■ RECORDS FOR THE EXERCISE:
-- -- --

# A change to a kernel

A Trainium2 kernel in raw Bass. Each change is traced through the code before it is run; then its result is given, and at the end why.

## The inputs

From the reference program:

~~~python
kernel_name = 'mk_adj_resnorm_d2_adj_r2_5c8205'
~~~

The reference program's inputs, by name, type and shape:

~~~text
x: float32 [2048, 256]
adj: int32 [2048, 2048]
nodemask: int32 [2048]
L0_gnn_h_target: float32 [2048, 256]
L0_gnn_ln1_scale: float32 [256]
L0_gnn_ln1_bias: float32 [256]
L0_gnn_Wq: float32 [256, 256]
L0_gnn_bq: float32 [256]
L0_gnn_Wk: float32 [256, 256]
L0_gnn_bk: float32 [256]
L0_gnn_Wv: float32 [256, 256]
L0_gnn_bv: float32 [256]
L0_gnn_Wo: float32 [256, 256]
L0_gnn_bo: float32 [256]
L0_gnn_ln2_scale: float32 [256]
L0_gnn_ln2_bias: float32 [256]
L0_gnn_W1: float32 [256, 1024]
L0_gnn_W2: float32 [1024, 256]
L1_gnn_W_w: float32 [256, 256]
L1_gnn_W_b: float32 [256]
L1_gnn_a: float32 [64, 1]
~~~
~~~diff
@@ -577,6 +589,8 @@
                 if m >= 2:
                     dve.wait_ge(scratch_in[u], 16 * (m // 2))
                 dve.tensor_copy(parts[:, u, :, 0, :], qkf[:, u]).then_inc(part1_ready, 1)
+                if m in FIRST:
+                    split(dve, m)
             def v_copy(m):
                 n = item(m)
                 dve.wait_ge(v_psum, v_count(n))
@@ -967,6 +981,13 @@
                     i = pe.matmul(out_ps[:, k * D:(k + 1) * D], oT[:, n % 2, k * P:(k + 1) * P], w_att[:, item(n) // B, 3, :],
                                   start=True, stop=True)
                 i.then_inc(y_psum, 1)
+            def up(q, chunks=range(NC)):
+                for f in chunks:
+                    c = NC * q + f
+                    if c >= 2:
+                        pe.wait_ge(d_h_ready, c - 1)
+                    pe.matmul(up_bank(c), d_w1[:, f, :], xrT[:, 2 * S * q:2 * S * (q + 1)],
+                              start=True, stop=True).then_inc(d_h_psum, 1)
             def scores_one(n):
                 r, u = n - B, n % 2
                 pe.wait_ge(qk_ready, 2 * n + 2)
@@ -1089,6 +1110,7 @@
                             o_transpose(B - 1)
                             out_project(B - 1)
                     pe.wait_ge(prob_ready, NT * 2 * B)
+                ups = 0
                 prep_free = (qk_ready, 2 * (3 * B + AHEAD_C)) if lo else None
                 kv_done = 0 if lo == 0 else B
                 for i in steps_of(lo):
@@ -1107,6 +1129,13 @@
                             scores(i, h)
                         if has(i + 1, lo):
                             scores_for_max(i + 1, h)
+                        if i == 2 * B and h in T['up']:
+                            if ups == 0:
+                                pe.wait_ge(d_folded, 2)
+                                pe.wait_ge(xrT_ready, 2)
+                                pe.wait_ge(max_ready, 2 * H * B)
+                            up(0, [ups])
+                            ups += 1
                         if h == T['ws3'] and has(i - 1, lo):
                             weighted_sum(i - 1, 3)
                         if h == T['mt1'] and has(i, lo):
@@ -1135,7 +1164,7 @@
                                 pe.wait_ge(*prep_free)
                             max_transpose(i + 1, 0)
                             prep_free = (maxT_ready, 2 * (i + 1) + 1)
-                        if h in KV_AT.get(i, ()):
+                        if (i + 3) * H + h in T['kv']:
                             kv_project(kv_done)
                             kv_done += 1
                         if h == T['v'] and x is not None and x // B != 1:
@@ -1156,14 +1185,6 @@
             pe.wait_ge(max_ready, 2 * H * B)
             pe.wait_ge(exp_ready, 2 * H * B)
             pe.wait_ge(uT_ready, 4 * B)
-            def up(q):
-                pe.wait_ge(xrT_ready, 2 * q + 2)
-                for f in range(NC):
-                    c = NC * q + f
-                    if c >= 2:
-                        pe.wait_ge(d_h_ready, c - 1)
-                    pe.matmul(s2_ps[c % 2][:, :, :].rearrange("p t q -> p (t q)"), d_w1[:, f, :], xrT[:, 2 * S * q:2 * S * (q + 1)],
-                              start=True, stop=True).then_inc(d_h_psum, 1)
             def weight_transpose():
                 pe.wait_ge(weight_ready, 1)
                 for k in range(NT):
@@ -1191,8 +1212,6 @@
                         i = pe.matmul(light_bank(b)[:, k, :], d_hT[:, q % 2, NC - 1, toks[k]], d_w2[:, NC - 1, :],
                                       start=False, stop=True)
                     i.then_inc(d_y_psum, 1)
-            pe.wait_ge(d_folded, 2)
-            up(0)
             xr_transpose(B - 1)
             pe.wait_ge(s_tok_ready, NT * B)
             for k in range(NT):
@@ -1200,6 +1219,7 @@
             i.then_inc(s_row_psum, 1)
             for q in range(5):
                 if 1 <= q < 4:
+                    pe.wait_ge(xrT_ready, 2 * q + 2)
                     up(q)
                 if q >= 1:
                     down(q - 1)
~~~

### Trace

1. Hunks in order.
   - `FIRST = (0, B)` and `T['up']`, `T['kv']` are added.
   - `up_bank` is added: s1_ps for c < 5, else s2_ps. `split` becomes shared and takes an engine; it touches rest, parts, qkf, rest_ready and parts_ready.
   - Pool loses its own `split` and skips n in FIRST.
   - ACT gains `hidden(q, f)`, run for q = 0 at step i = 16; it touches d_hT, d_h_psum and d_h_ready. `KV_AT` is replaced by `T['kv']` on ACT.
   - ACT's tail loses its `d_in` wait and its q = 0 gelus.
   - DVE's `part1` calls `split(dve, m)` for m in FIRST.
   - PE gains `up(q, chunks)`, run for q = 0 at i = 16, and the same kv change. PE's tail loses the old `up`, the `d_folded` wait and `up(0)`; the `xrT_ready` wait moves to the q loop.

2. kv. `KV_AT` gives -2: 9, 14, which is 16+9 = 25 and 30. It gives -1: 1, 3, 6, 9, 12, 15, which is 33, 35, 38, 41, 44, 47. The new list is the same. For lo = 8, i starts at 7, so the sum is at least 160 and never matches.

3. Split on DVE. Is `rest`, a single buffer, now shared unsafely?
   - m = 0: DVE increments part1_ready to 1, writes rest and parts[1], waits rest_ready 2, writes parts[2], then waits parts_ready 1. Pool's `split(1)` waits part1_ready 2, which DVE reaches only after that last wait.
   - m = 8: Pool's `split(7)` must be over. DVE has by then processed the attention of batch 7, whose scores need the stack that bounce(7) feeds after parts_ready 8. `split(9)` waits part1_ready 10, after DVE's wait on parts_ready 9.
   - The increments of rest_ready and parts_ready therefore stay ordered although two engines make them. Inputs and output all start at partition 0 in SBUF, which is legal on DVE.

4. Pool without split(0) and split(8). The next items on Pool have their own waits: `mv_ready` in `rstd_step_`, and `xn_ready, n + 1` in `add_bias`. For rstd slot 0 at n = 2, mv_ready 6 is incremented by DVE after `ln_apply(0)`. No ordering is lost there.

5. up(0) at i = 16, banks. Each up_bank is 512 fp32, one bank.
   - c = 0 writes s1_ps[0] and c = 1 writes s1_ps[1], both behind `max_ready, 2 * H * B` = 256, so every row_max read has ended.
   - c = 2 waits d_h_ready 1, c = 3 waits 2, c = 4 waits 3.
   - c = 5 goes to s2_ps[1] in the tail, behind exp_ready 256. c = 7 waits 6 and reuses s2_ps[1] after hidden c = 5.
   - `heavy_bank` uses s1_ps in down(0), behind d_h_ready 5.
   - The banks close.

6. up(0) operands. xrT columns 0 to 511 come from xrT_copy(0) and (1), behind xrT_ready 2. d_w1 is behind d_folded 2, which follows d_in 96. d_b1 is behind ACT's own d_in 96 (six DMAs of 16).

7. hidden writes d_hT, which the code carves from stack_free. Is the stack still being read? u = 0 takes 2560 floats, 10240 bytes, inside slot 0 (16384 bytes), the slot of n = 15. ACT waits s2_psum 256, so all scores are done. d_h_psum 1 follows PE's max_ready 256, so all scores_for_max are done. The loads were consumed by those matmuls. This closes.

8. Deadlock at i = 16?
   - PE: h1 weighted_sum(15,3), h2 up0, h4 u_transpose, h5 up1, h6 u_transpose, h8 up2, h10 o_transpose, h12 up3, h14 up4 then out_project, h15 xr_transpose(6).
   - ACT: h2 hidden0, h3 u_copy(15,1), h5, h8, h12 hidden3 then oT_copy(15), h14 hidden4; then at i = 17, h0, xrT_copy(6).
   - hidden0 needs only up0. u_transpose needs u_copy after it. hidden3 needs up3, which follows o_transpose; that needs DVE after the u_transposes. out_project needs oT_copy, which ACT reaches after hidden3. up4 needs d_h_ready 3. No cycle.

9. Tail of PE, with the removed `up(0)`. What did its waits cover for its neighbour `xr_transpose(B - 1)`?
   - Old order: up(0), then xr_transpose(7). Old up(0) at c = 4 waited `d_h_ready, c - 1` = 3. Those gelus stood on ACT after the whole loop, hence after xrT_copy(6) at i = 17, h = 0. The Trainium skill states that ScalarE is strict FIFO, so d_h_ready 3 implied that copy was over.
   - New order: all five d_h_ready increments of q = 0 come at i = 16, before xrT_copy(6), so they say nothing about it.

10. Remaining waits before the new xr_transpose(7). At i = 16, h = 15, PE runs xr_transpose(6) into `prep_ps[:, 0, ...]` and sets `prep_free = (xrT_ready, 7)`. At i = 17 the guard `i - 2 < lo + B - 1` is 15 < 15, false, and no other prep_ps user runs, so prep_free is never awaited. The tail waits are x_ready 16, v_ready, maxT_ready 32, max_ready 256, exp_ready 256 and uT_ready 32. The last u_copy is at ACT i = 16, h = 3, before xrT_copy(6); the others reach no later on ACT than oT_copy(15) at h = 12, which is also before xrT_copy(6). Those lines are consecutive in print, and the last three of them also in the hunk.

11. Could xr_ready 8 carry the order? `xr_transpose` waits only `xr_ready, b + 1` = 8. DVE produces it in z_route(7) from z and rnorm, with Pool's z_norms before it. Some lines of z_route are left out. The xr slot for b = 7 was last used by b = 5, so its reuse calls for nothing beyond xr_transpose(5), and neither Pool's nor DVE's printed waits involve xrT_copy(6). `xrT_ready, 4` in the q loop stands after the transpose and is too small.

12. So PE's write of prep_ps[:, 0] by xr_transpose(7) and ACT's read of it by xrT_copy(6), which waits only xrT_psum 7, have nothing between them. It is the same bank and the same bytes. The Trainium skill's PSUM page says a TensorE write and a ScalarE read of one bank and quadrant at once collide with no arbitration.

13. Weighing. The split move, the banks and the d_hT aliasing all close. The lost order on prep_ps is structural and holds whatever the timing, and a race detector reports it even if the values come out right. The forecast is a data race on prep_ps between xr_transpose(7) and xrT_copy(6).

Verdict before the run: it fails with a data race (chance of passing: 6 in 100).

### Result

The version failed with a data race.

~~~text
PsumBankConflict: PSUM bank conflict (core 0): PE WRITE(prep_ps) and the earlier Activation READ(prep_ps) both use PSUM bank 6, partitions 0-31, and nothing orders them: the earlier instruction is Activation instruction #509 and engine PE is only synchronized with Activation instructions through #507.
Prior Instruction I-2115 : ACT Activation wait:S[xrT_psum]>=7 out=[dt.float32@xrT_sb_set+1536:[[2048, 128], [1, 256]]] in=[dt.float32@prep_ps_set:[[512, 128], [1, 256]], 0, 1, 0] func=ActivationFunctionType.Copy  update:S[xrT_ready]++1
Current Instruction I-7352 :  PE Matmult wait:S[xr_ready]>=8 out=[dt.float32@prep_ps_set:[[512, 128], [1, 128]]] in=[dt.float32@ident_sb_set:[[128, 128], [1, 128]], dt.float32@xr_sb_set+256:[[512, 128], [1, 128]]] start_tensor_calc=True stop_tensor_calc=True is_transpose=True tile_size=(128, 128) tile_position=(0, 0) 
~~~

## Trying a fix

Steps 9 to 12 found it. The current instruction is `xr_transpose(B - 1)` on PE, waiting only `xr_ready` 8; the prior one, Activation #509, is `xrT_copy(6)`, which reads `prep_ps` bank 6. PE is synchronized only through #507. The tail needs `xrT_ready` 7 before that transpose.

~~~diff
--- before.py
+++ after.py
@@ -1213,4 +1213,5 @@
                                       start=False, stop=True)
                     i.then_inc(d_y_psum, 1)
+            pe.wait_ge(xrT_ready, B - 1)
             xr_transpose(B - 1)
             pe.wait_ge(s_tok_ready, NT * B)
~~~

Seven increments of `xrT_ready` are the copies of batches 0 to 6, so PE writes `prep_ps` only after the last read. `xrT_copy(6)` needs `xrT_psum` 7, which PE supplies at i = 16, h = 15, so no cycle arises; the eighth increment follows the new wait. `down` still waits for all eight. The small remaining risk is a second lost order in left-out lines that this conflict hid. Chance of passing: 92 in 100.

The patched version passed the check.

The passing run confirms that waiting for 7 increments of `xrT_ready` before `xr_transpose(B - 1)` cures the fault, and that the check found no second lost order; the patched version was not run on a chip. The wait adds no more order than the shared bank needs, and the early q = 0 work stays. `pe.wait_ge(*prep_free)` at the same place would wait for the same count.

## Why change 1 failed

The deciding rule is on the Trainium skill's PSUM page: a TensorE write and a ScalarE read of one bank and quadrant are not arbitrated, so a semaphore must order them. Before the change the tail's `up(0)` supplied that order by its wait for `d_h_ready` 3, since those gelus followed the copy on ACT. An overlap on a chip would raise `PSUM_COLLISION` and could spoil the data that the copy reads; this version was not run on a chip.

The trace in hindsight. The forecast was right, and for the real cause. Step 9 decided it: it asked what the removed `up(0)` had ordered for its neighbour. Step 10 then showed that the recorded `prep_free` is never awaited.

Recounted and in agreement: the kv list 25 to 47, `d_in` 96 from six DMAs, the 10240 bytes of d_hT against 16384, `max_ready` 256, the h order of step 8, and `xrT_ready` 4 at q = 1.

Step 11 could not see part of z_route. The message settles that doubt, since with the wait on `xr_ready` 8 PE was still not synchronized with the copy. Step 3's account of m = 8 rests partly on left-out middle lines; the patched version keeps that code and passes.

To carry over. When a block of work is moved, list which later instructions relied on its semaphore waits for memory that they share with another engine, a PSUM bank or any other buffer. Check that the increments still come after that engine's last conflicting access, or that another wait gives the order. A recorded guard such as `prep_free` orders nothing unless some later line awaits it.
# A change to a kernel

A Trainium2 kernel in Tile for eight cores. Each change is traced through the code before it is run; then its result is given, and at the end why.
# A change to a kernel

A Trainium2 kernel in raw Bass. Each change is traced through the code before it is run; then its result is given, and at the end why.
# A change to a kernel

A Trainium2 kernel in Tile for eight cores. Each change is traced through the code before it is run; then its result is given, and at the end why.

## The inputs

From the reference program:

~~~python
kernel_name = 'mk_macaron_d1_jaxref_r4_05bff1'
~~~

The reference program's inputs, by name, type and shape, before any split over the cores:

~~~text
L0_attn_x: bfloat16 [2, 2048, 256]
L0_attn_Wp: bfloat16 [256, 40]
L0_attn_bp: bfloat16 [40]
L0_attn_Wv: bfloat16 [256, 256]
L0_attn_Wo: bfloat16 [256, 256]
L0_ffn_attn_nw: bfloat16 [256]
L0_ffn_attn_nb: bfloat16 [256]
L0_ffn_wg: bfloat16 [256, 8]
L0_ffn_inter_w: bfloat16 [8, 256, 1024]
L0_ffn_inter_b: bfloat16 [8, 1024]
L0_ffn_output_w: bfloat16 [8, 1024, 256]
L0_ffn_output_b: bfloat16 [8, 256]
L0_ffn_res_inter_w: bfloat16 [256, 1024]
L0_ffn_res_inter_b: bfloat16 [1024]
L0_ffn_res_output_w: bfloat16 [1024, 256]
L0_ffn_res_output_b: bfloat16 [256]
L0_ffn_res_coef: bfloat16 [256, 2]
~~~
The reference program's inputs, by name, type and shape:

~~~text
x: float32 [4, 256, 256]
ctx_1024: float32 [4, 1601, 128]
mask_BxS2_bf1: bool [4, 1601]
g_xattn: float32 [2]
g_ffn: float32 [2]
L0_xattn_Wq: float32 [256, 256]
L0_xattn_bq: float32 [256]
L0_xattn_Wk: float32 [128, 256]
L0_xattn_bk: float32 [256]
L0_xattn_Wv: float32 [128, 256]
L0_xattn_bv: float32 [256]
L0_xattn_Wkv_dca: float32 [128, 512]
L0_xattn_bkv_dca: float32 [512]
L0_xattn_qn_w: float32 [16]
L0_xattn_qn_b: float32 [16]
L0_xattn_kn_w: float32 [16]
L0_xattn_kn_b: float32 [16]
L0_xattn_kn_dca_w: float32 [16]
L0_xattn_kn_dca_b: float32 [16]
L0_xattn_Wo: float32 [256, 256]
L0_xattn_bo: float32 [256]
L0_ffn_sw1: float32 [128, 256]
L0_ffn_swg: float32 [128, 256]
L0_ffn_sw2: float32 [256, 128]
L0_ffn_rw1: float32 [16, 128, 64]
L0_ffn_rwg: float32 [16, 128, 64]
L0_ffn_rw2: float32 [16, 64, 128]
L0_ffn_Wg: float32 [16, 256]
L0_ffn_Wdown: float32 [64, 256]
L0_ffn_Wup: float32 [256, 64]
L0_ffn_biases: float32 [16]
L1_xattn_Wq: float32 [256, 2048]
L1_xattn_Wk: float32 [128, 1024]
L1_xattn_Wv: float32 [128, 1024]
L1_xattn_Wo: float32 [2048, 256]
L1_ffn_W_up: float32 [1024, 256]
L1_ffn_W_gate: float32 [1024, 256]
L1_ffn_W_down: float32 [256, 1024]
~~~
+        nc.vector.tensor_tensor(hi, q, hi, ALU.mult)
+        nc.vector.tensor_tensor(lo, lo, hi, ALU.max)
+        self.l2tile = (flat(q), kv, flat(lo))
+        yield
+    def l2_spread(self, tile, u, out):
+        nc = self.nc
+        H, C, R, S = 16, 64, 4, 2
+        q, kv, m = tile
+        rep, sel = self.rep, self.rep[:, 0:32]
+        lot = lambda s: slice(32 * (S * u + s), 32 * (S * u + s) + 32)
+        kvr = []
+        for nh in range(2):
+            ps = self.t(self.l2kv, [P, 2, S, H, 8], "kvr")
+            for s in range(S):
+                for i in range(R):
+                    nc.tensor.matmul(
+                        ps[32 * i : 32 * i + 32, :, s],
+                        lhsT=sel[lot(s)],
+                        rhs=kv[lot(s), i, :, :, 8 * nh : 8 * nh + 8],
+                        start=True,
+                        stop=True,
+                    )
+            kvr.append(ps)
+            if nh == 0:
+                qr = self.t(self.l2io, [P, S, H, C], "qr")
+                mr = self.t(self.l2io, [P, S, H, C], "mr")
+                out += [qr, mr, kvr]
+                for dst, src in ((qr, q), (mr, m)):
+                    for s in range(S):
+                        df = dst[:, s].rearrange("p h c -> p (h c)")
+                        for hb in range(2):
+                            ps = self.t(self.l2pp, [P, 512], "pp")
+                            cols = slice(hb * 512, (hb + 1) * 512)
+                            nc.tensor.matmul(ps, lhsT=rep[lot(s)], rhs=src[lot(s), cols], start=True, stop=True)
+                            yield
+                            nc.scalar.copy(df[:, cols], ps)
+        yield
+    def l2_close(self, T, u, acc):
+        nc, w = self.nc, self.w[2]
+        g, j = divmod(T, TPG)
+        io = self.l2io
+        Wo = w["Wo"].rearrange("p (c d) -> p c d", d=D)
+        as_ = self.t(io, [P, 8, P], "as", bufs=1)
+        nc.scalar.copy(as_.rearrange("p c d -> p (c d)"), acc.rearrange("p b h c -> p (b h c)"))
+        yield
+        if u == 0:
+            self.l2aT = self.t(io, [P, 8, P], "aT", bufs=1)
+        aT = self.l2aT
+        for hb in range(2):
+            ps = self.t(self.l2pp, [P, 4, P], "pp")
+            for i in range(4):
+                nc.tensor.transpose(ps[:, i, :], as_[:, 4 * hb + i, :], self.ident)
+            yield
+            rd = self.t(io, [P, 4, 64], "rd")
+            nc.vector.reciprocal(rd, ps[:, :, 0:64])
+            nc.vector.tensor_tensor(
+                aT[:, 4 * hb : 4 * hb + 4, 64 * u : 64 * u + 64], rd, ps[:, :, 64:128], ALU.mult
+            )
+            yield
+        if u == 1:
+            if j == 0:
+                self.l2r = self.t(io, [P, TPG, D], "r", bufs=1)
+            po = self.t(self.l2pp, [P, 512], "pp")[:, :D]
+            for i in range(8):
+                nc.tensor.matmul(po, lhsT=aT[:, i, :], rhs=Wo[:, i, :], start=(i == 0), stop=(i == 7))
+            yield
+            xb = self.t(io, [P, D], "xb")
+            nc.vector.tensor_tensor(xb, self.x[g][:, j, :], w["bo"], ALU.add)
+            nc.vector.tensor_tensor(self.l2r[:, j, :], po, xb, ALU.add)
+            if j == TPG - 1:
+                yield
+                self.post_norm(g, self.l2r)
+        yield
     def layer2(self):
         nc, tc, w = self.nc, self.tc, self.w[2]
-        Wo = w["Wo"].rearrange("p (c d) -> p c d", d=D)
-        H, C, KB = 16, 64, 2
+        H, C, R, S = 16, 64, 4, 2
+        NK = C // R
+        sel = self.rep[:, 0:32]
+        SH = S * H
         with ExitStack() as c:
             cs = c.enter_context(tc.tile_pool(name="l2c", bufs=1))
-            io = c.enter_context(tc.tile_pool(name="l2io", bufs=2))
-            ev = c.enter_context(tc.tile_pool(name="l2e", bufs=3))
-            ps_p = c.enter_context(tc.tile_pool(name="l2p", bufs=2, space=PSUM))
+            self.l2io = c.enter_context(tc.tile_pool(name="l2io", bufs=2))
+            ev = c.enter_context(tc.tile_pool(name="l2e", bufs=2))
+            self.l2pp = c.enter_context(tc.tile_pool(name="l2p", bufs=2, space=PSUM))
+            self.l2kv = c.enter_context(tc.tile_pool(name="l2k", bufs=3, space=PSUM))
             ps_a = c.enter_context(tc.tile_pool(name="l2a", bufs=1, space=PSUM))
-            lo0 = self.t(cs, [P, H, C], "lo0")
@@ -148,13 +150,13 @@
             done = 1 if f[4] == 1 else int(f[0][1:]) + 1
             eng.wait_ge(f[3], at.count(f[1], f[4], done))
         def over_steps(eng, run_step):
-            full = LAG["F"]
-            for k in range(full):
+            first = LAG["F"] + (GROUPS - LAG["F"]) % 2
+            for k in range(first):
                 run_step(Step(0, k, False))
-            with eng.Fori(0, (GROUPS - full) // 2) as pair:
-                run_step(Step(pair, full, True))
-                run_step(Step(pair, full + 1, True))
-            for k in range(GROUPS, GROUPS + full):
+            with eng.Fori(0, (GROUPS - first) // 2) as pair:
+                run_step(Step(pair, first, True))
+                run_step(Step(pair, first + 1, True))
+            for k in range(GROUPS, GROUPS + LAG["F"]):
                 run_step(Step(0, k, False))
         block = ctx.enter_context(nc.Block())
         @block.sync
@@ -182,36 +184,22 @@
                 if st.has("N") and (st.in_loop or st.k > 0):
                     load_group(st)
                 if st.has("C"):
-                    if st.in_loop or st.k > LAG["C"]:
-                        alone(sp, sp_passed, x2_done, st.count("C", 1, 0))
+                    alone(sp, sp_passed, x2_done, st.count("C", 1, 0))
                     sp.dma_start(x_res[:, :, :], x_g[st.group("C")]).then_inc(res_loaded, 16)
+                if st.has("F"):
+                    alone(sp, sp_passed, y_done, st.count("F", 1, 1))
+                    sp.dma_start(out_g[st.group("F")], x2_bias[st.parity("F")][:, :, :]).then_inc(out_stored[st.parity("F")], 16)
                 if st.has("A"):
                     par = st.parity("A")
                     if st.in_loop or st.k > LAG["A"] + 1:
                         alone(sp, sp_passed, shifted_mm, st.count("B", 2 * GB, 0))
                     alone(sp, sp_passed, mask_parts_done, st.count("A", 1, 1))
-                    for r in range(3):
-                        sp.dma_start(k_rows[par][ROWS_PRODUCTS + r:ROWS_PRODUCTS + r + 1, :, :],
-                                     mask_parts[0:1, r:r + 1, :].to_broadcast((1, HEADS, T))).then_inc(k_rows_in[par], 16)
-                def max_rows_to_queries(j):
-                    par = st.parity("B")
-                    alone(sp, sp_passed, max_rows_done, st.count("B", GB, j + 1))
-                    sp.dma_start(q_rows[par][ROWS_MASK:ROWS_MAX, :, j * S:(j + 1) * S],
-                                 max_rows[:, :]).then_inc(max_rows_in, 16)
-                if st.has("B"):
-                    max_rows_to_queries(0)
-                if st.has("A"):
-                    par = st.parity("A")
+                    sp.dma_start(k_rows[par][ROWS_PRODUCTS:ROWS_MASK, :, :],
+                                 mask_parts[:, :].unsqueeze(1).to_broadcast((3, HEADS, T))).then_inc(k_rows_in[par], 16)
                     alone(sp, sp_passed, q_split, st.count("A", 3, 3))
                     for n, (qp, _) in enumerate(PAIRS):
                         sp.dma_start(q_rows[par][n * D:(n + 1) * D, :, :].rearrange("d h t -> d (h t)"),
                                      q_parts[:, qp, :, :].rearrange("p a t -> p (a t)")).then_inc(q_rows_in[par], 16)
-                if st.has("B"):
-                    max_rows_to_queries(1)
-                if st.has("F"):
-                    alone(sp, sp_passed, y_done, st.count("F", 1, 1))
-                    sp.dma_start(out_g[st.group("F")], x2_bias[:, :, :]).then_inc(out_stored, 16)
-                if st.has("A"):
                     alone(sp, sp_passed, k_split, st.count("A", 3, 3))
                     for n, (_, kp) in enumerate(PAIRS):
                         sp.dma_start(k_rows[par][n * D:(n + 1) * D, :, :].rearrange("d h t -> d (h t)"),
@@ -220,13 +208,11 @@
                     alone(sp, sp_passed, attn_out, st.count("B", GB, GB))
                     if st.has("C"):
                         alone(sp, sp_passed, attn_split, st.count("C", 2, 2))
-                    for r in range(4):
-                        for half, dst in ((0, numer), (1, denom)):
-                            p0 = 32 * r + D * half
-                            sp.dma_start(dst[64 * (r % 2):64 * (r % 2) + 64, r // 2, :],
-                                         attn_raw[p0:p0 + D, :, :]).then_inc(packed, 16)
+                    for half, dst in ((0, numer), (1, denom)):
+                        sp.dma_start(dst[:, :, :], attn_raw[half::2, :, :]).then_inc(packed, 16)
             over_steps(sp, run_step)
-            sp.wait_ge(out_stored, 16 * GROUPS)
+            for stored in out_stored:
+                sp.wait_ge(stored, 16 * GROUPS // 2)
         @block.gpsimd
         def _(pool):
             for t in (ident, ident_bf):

-- -- --

■ PROBLEM DESCRIPTION:
From the material above, set down exactly the lines starting at the one with "- m = 8: Pool's" and ending at the one with "8. Deadlock at i = 16?", end lines included.

■ RESPONSE FOR THIS EXERCISE:
   - m = 8: Pool's `split(7)` must be over. DVE has by then processed the attention of batch 7, whose scores need the stack that bounce(7) feeds after parts_ready 8. `split(9)` waits part1_ready 10, after DVE's wait on parts_ready 9.
   - The increments of rest_ready and parts_ready therefore stay ordered although two engines make them. Inputs and output all start at partition 0 in SBUF, which is legal on DVE.

4. Pool without split(0) and split(8). The next items on Pool have their own waits: `mv_ready` in `rstd_step_`, and `xn_ready, n + 1` in `add_bias`. For rstd slot 0 at n = 2, mv_ready 6 is incremented by DVE after `ln_apply(0)`. No ordering is lost there.

5. up(0) at i = 16, banks. Each up_bank is 512 fp32, one bank.
   - c = 0 writes s1_ps[0] and c = 1 writes s1_ps[1], both behind `max_ready, 2 * H * B` = 256, so every row_max read has ended.
   - c = 2 waits d_h_ready 1, c = 3 waits 2, c = 4 waits 3.
   - c = 5 goes to s2_ps[1] in the tail, behind exp_ready 256. c = 7 waits 6 and reuses s2_ps[1] after hidden c = 5.
   - `heavy_bank` uses s1_ps in down(0), behind d_h_ready 5.
   - The banks close.

6. up(0) operands. xrT columns 0 to 511 come from xrT_copy(0) and (1), behind xrT_ready 2. d_w1 is behind d_folded 2, which follows d_in 96. d_b1 is behind ACT's own d_in 96 (six DMAs of 16).

7. hidden writes d_hT, which the code carves from stack_free. Is the stack still being read? u = 0 takes 2560 floats, 10240 bytes, inside slot 0 (16384 bytes), the slot of n = 15. ACT waits s2_psum 256, so all scores are done. d_h_psum 1 follows PE's max_ready 256, so all scores_for_max are done. The loads were consumed by those matmuls. This closes.

8. Deadlock at i = 16?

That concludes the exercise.